Today we travel back in time to the town of Auerstadt, 1806 ... and put together all of the forces of von Schmettau's ill fated 3rd Division.

Lets see how these units form together as a combined arms force under the command of GM von Schmettau.




Whats in the box ? A collection of regiments, making up the 3rd Division of the 1806 Prussian Army at Jena. Using the OOBs from Republique, this creates a decent sized force, just at the right scale to represent the distribution of regiments and supporting assets within a Divison.

Label on the inside of the box shows the various regiments (with their facing colour details for recognition,), and some coloured labels to represent whether they are green, average, veteran, etc.  All off these troops are sadly 2nd rate (Green), with the exception of the Cavalry.
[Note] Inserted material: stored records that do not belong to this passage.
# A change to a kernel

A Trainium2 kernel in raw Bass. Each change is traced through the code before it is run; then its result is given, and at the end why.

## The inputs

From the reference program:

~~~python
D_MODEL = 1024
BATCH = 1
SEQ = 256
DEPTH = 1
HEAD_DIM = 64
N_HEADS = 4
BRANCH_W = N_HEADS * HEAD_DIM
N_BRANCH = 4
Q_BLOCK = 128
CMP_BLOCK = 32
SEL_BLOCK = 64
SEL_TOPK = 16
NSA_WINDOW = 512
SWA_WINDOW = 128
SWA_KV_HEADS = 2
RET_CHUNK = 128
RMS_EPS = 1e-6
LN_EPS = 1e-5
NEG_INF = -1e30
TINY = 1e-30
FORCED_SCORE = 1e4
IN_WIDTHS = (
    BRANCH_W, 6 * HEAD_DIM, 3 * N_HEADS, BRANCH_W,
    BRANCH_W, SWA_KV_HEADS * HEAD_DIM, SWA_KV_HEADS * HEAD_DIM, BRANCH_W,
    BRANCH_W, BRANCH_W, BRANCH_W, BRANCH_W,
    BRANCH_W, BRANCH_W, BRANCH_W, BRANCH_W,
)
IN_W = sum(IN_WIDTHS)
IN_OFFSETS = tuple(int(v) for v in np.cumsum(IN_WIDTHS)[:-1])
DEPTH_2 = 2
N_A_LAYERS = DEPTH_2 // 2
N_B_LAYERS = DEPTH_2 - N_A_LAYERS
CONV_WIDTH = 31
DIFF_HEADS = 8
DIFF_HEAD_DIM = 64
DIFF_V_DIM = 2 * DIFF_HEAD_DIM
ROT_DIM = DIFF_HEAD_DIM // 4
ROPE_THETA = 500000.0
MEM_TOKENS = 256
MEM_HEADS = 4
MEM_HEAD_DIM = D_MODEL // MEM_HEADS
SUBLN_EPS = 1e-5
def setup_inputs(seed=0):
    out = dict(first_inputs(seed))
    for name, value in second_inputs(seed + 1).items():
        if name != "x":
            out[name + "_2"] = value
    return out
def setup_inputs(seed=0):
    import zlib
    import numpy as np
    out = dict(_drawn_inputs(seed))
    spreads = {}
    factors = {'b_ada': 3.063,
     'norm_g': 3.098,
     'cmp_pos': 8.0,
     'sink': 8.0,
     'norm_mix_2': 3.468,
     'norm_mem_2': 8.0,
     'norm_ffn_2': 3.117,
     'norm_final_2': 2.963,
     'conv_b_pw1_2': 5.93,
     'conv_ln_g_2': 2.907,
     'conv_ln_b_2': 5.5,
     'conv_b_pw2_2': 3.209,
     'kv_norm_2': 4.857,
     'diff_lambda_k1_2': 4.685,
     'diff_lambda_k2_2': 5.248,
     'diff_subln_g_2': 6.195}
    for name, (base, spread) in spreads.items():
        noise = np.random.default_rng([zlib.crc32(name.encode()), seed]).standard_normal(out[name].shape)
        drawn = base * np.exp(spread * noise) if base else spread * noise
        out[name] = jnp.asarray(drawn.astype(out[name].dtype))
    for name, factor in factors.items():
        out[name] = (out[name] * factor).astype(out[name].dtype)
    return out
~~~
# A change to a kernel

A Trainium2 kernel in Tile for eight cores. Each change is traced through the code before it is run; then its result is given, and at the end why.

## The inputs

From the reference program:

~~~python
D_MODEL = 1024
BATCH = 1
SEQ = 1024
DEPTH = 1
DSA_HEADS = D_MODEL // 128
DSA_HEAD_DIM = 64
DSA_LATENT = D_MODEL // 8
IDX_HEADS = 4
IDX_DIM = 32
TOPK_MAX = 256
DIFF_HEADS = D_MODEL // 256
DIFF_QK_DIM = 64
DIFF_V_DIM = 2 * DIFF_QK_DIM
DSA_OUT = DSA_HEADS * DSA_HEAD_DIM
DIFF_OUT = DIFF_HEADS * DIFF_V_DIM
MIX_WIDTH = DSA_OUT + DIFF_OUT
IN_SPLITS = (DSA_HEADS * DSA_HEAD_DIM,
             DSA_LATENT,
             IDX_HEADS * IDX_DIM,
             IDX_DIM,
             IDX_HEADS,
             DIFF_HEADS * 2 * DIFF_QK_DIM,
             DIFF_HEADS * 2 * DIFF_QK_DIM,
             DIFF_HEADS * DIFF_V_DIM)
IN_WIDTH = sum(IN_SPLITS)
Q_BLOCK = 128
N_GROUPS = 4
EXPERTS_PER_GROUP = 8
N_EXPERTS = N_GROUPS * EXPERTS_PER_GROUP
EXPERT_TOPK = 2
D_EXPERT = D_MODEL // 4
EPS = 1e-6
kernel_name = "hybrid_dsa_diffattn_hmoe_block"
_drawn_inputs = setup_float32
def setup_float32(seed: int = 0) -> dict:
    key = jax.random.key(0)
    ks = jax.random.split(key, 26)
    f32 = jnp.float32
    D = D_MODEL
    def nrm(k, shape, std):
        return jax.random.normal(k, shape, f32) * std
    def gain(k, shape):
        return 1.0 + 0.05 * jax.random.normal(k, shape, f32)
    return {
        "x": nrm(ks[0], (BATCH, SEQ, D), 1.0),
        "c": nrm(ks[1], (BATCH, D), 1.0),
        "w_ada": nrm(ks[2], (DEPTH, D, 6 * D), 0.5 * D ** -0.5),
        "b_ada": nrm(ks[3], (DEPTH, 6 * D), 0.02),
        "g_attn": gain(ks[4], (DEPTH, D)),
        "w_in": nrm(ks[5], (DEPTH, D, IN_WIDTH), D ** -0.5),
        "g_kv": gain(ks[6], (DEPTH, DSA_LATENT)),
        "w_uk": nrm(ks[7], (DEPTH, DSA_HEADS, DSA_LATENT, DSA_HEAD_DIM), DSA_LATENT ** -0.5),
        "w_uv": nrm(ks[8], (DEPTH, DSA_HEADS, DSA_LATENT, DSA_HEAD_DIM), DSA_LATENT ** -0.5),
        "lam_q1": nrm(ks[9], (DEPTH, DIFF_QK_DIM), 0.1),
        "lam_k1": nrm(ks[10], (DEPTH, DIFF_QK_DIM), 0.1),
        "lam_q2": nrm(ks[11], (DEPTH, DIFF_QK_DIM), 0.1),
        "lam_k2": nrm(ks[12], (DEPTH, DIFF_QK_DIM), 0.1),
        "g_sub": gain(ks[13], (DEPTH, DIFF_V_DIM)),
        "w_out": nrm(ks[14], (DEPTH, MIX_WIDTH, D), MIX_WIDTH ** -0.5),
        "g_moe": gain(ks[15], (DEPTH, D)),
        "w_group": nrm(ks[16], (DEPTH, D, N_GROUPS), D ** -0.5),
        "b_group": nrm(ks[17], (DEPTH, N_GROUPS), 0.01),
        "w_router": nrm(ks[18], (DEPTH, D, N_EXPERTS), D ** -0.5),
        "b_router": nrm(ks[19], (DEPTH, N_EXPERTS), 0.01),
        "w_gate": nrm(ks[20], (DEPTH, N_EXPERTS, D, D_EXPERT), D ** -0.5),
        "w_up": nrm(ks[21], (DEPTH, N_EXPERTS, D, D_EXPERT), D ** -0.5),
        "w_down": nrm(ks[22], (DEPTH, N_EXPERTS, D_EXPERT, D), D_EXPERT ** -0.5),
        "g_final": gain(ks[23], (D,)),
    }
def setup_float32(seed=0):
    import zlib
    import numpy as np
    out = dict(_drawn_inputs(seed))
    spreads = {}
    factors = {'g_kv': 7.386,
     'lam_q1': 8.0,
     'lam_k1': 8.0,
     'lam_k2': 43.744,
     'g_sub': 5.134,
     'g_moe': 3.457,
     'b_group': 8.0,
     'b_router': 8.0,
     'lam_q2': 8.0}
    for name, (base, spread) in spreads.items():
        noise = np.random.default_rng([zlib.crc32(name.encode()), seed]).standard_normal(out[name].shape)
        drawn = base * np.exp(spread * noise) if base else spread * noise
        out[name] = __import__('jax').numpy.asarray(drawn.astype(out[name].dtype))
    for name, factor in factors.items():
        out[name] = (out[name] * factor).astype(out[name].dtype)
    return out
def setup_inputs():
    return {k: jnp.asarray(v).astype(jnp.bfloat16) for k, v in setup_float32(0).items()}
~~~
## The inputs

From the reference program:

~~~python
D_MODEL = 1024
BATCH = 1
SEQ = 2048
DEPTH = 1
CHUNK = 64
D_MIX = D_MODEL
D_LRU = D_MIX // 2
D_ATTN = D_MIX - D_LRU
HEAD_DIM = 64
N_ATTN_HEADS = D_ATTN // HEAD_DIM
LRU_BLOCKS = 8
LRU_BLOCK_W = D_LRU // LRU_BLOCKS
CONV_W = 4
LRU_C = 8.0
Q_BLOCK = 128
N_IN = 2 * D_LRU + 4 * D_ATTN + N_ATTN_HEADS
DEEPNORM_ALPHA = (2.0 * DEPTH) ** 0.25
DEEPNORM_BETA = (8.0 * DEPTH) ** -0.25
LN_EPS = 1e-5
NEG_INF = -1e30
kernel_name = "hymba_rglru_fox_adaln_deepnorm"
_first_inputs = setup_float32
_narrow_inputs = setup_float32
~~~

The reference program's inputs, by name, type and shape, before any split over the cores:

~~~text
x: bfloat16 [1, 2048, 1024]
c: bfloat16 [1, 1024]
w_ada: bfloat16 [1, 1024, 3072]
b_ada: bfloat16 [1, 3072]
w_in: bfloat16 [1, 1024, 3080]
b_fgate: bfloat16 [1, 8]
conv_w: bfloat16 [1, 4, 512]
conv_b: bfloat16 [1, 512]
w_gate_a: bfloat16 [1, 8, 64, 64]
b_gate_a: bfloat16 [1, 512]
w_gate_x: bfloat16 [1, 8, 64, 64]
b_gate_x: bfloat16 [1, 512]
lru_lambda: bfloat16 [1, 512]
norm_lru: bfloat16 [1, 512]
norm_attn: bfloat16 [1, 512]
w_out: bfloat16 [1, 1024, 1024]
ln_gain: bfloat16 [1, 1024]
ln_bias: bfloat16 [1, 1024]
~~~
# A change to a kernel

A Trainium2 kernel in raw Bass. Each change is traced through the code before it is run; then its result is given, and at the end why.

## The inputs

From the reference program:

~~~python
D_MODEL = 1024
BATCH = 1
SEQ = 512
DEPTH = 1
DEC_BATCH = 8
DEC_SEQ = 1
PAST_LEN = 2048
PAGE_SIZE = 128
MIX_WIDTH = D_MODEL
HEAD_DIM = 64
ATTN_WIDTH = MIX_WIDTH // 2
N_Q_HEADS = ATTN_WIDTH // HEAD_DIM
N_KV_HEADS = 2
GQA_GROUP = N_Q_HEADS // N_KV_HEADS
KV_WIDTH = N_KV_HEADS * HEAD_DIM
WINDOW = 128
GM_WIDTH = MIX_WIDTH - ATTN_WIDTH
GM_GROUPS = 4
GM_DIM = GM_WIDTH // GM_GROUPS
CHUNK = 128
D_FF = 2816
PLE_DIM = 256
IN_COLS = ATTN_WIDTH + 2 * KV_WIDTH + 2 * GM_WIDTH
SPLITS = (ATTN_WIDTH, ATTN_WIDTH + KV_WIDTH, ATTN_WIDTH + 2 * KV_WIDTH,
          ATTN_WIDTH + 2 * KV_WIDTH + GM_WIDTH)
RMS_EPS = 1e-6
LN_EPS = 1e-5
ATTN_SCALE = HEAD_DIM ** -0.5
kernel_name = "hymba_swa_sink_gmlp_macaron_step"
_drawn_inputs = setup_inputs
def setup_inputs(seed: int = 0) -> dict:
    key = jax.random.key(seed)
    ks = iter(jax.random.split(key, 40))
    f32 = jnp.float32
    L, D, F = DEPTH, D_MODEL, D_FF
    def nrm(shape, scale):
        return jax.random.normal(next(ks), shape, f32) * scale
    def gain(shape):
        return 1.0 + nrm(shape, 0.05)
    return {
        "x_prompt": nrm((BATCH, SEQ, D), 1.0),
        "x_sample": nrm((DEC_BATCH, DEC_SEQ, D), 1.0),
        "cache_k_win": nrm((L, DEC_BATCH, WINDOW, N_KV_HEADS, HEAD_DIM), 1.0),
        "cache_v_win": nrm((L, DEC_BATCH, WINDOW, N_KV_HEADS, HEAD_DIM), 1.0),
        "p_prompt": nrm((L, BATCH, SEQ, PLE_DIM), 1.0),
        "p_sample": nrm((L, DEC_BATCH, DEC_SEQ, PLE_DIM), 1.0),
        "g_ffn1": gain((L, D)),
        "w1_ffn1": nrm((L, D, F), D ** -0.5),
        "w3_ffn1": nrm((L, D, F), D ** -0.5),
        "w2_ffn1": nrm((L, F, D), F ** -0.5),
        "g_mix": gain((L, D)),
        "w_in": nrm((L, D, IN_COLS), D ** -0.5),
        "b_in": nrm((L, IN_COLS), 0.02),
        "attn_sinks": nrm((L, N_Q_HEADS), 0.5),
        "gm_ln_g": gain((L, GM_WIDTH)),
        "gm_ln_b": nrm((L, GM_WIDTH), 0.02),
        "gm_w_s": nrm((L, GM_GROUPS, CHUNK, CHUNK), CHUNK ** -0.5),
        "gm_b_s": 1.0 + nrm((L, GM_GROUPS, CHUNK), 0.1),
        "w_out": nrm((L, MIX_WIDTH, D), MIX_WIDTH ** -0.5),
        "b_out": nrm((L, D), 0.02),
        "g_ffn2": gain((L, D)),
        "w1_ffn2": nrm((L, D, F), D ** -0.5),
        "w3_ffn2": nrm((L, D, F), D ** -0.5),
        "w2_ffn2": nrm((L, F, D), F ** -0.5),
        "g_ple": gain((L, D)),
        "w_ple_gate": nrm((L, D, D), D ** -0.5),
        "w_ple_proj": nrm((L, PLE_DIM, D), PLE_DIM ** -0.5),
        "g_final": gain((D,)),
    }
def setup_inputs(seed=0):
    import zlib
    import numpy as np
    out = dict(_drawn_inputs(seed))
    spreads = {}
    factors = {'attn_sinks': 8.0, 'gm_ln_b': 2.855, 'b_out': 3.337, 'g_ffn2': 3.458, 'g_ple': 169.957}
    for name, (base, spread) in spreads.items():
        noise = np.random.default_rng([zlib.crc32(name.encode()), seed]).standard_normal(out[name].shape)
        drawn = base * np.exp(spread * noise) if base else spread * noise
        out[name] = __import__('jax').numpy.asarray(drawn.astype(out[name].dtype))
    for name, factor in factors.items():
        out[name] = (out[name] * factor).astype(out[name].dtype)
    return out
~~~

Deployed on a corner of the field, the command radius of the general is 25cm, or roughly 1km. So at best, this Division can cover a frontage of around 2km.

The artillery stick ruler seen on the edge of the table is just under 1km in length.

Still, this force offers fairly decent coverage for the whole front of it's deployment area once the regiments are deployed in line.

Artillery support is provided by 2 Medium Foot bases - around 4 batteries of cannon.

GM Von Schmettau himself !  Looking quite dapper in his embroided yellow Kurrassier jacket - a treasured item of clothing that he won in a pistol Duel at Magdeberg.

Achtung ein Dieb !  Das bockenwurst, it is being geschtollen !

In some of my earlier Divisions here, I have added a Divisional supply wagon. Not a cheap thing to do, and not required as part of the rules, but I like them so much that I might continue that trend.  Maybe at the Corps level for some of the later / larger armies.

Working on some Divisional level tent camps out of canvas sheet .. that might be a cheaper alternative.

The supply wagon is from Museum miniatures, available from Eureka.

Here we go - the real fighting power of the Prussian Division - a very large and impressive force of heavyweight cavalry.

Both the Dragoons and the Kurassiers seen here are unmatched by their 1806 French opponents. Difficult to employ well though, given the cumbersome command radius.

Von Schmettau in the center, reviews the front line once again with the assistance of his most able adjutant.

2 small contingents of Grenadiers anchor the left flank. The village beyond that is clearly outside the command radius of this Division.

A commander's eye view of the whole Division now. The whole front is covered with regiments in line, Grenadiers cover the approach from the Town, artillery hold the center, and a large mobile reserve of heavy cavalry await to cover any breakthroughs.

A very nicely balanced combined arms force, quite capable of taking on the all-conquering French, as long as they coordinate their actions.

An optional rule in Republique is to denote some earlier revolutionary period armies (such as this one), as having 'Grand Tactical Incompetence'. In such a case, battalions (or bases here) which are part of a larger regiment continue to maintain formation with the regiment, but fight 1:1 against enemy in bases contact, without the numerical modifiers for overlaps and outnumbering.

Enemy elements with Grand Tactical Competance do employ these bonuses.

So a French column of 3 bases (frontage of 1 base) hits a Prussian line of 3 bases ... the French count as locally outnumbering the Prussians 3:1. Ouch !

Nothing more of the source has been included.